Automation Scenarios, Metrics & Checks¶
Learn how to use metrics, checks, and scenarios to schedule jobs and monitor the status and quality of your dataset.
Tip
Validate your knowledge of this area by registering for the Dataiku Academy course, Automation. Then challenge yourself to earn a certification!
Tutorials¶
- Tutorial | Metrics & Checks (Automation part 1)
- Tutorial | Scenarios (Automation part 2)
- Tutorial | Custom Metrics, Checks & Scenarios (Automation part 3)
- Tutorial | Automation practice
- Tutorial | Scenario reporter for a Microsoft Teams channel
- Tutorial | Create a Jira issue after a scenario failure
How-to | Create a Google Chat reporter¶
Dataiku provides the means to add reporters in a scenario.

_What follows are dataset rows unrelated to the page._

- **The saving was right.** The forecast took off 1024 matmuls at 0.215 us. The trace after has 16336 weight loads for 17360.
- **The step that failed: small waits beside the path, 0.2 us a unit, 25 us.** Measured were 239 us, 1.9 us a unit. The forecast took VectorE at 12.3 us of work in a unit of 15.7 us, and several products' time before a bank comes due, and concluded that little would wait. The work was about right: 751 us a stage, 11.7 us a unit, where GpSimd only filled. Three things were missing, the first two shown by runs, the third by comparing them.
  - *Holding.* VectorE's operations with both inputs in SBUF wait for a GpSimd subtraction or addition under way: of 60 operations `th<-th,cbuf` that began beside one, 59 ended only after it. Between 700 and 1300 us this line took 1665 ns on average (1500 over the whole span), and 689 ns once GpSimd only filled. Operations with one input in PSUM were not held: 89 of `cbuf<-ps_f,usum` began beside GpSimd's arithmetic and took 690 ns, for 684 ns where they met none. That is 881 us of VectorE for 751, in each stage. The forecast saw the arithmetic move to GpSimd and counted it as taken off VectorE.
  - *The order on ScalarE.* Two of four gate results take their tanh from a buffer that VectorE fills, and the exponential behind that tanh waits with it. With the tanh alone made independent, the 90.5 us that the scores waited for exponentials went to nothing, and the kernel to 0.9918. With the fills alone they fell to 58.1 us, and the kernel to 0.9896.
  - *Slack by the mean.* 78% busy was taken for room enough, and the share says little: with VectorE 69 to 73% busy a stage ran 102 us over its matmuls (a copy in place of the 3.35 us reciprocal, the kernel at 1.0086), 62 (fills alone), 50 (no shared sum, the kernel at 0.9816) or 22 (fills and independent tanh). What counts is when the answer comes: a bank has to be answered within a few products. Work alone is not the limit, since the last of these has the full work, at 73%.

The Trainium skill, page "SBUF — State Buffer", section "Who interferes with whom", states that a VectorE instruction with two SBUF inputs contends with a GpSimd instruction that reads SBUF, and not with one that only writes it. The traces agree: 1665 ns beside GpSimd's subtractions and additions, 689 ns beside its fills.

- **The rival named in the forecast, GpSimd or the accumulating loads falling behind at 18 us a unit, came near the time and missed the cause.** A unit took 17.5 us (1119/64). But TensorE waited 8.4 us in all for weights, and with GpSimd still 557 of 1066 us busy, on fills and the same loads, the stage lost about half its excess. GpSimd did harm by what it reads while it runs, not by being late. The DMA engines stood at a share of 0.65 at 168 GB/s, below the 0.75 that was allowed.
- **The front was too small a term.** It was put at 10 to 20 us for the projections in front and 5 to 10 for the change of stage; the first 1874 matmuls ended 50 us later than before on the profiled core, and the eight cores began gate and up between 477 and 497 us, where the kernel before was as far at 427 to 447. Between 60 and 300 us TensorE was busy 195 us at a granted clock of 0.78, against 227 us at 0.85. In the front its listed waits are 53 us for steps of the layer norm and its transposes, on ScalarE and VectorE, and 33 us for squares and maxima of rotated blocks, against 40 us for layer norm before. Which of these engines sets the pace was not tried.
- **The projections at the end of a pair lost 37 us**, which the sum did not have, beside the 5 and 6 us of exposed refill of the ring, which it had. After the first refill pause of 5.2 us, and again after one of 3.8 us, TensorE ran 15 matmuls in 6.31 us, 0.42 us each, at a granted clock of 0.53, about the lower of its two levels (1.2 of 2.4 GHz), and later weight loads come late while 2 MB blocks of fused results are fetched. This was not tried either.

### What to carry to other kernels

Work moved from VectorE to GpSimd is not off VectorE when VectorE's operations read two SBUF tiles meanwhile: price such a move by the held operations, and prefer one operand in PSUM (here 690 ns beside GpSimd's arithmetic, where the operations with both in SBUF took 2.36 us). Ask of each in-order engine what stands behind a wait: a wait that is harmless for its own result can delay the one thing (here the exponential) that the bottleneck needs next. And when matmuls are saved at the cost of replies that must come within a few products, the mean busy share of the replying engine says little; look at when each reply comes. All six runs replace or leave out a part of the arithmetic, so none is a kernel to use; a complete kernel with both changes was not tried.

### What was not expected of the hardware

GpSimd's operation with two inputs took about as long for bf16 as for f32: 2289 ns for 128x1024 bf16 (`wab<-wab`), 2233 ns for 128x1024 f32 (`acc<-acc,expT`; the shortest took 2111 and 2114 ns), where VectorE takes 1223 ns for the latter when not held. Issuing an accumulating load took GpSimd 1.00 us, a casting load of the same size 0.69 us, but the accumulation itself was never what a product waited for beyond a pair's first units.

These reporters can be used to inform teams of users about scenario activities. For example, scenario reporters can update users about the training of models or changes in data quality. Reporters can also create actionable messages that users can receive within their email or through other messaging channels.
There are many built in messaging channels available for use by scenario reporters but many more can be accessed through the usage of a Webhook Reporter
First, within a project, navigate to the Scenarios page.

From here you can select a scenario to add a reporter to.

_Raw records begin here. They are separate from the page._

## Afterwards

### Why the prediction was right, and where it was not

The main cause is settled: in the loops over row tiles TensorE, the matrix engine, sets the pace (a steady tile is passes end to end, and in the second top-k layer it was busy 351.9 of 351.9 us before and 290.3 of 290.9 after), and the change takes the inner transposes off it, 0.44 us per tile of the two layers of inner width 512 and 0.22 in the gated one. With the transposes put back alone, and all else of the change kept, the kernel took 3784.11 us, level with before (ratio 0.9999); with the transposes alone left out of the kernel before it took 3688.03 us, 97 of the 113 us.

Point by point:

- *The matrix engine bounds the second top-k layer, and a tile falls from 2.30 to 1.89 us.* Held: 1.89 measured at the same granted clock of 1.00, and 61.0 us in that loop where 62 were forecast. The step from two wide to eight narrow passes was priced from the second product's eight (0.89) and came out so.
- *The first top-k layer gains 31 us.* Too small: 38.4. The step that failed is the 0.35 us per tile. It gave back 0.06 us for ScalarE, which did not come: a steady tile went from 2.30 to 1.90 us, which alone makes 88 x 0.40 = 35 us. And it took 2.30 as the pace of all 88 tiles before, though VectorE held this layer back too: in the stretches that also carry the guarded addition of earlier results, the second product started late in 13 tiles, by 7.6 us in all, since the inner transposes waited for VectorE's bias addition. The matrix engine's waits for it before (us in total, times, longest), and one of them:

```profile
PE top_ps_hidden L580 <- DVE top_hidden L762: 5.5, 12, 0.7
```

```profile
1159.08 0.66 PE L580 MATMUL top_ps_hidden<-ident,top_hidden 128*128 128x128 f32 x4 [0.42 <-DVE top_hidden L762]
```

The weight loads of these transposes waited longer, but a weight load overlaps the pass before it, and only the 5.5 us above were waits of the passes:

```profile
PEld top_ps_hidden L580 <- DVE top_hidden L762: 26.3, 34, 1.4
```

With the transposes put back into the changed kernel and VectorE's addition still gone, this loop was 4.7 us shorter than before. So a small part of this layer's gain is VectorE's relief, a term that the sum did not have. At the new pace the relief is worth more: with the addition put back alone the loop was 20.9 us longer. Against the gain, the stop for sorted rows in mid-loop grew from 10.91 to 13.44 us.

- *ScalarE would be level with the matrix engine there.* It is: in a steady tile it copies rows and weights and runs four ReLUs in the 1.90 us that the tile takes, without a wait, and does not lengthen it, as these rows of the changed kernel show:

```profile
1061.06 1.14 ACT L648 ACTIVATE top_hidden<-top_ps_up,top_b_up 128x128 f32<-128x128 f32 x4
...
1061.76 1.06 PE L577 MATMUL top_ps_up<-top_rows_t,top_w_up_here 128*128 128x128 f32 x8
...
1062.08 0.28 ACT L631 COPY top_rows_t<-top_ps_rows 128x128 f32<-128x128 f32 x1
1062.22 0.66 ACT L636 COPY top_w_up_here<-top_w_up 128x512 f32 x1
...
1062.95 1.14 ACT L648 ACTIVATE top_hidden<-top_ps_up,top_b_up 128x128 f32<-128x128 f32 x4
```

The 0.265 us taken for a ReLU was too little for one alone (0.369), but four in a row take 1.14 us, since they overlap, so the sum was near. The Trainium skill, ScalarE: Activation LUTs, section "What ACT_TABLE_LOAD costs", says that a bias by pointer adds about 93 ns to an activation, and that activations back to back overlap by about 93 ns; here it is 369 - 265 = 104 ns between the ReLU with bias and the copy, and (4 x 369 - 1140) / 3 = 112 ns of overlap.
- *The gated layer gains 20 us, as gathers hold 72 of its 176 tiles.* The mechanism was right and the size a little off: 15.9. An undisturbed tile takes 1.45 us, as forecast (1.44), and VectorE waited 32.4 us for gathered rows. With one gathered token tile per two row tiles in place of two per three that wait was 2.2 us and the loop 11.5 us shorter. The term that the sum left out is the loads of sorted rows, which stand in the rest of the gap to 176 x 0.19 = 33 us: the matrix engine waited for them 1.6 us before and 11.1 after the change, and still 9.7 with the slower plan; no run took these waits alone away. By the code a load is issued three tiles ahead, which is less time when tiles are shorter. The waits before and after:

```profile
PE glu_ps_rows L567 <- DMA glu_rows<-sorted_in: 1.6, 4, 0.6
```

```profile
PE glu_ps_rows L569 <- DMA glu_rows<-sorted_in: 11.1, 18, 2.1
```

Create a new reporter with the “Webhook” type

Then fill in the necessary fields for a Scenario Reporter. Instructions on how to set up Scenario Reporters can be found within the Reference Documentation. For setting up a Google Chat reporter pay particular attention to the URL field. Here you should paste the Google Chat Webhook where you want Scenario Reports to be sent to. Instructions on setting up a Webhook for Google Chat can be found in the Google Chat Documentation.

Now, once a Scenario is run and the Reporter conditions are met you will receive Scenario Reporters directly in Google Chat.

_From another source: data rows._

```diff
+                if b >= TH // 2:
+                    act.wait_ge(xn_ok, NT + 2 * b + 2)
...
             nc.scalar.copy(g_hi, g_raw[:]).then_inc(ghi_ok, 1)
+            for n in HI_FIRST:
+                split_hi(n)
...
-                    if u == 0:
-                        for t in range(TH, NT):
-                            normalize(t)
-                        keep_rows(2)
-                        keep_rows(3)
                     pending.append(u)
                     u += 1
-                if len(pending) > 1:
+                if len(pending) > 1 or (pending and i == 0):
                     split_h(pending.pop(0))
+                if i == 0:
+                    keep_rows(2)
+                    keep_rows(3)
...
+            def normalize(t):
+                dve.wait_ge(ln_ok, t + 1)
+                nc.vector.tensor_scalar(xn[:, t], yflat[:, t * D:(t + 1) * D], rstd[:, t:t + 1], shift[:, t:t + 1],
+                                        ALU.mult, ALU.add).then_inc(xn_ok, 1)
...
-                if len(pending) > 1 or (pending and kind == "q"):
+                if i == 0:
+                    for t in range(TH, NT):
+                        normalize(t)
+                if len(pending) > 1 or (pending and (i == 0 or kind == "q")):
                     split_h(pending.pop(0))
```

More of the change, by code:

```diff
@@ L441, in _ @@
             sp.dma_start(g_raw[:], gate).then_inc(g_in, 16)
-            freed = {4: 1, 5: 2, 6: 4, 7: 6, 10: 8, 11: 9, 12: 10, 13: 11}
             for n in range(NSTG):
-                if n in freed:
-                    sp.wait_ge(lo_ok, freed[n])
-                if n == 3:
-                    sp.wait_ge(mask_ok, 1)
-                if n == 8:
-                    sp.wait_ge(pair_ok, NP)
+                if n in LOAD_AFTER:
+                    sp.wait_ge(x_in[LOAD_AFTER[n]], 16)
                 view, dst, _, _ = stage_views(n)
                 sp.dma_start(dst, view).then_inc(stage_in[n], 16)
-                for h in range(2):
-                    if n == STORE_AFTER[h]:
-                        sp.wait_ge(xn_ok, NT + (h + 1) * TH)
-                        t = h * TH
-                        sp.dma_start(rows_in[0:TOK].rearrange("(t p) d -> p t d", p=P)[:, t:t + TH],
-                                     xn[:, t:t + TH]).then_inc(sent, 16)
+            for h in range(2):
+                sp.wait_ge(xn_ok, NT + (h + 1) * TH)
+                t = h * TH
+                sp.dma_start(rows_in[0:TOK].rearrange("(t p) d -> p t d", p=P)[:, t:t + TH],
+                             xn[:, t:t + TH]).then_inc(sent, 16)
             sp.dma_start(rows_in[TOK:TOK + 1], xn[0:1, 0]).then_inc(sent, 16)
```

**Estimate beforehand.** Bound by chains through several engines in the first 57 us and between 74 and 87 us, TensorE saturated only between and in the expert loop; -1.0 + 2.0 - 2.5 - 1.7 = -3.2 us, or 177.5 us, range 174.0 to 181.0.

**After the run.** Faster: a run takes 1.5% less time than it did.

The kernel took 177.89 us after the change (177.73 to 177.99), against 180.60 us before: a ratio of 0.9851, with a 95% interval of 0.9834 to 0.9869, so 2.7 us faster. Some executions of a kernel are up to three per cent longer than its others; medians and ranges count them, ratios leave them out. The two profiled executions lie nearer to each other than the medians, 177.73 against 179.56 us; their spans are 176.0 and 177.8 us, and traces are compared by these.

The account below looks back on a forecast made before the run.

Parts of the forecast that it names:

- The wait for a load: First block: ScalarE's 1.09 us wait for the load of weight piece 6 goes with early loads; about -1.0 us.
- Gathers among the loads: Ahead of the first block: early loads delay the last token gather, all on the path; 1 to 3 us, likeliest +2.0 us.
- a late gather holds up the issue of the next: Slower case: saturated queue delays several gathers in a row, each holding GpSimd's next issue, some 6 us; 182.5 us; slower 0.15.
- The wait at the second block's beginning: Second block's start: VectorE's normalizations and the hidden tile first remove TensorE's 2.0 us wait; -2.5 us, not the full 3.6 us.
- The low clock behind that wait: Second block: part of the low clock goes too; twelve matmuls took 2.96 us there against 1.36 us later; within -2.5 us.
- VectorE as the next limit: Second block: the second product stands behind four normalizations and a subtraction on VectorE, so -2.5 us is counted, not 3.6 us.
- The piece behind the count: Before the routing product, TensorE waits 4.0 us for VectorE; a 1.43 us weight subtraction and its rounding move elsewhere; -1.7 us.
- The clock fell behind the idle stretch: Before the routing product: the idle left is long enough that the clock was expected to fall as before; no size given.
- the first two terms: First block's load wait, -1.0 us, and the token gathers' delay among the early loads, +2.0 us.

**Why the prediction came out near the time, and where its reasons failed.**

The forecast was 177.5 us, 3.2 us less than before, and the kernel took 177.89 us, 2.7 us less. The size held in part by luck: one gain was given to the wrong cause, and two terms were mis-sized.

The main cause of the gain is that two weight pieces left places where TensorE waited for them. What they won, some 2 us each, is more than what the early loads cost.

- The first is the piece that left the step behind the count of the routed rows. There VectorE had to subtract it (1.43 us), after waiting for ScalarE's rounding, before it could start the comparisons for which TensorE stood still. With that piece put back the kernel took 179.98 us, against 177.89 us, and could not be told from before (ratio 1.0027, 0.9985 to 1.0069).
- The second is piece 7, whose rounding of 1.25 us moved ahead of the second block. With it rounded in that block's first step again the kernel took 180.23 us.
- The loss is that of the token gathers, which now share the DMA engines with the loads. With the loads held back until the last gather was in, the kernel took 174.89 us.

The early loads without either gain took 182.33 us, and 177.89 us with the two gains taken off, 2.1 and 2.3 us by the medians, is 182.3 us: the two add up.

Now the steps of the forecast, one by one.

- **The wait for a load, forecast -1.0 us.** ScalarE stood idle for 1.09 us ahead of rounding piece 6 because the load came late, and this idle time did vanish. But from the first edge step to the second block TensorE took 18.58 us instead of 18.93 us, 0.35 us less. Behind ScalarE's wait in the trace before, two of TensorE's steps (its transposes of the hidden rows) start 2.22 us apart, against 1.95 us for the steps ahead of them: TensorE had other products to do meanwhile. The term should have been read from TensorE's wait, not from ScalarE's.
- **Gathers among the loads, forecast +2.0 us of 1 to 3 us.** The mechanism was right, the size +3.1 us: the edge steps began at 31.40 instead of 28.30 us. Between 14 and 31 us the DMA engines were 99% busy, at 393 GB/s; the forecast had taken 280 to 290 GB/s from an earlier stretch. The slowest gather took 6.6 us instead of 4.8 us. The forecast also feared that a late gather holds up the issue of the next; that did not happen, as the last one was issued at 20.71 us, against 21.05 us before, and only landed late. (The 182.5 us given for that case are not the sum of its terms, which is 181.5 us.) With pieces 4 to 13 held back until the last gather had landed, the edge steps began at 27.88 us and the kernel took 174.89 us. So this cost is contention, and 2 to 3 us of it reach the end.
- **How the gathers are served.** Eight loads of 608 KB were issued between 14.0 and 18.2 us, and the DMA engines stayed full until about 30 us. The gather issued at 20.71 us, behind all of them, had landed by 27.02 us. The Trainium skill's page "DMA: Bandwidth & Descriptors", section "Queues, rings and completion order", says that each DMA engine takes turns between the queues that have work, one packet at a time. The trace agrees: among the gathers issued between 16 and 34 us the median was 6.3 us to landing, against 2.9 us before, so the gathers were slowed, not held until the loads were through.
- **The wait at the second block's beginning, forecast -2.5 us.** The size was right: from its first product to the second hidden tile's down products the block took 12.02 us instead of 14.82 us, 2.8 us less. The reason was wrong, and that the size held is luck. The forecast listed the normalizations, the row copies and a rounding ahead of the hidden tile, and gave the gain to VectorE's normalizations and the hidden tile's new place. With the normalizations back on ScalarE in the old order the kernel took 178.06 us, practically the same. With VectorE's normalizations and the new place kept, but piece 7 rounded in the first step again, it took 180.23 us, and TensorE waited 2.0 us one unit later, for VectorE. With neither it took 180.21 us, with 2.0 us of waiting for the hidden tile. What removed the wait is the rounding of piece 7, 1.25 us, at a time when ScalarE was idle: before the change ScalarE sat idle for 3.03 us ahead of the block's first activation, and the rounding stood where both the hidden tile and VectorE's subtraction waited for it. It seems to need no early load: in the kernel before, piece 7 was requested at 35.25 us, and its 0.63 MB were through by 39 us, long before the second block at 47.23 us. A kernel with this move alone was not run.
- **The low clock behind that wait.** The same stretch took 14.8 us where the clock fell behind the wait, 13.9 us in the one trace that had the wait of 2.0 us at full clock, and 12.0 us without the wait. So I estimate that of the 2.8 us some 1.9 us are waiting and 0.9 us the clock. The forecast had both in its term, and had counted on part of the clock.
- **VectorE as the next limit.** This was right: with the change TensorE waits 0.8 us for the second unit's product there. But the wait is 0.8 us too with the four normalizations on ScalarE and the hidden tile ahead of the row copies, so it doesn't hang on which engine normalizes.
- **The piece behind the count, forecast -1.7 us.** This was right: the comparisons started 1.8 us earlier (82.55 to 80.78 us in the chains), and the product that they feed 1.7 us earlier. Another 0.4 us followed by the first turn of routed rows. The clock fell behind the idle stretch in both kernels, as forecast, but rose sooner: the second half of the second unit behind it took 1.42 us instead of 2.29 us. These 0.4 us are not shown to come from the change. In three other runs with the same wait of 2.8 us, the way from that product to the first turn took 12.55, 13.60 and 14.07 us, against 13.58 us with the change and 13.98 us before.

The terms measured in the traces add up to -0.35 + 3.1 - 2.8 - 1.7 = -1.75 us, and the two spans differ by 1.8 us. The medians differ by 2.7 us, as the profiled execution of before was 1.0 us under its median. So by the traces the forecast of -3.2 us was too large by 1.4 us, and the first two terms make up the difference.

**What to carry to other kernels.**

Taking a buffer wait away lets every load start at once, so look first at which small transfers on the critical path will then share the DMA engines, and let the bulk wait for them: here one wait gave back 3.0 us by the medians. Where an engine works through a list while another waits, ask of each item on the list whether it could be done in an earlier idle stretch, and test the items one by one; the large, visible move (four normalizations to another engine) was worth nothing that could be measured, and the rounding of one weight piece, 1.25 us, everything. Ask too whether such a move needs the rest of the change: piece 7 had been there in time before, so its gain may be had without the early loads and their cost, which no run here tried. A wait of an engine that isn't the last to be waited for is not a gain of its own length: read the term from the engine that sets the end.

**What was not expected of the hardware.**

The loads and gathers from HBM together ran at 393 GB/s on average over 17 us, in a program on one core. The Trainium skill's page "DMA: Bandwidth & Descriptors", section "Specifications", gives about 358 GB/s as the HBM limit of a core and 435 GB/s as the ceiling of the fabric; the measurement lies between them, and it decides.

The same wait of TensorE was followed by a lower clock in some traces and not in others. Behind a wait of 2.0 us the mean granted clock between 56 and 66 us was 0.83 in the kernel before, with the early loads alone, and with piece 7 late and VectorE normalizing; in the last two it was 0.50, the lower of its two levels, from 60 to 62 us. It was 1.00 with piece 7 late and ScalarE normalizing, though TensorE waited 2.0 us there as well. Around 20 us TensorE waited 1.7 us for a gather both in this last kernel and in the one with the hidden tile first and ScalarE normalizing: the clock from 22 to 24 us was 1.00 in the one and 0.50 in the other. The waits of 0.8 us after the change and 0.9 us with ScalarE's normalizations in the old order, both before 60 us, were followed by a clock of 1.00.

You’re all set up now to have Scenario Reports be sent to any Google Chat Room of your choosing for improved monitoring and increased collaboration!
How-to | Build missing partitions with a scenario¶
Consider the following situation:
You have a Dataiku Flow with datasets partitioned by date (format: YYYY-MM-DD)
You run daily a scenario to build this Flow with the current date
You’d like to have a way to build your flow/scenario for (many) dates other than the current date, in particular for all missing dates/partitions.
You can easily adapt this how-to to other similar use cases with partitions.
Step 1: Scenario to build your Flow for one given partition¶
You have a Dataiku Flow with datasets partitioned by date that you would like to rebuild.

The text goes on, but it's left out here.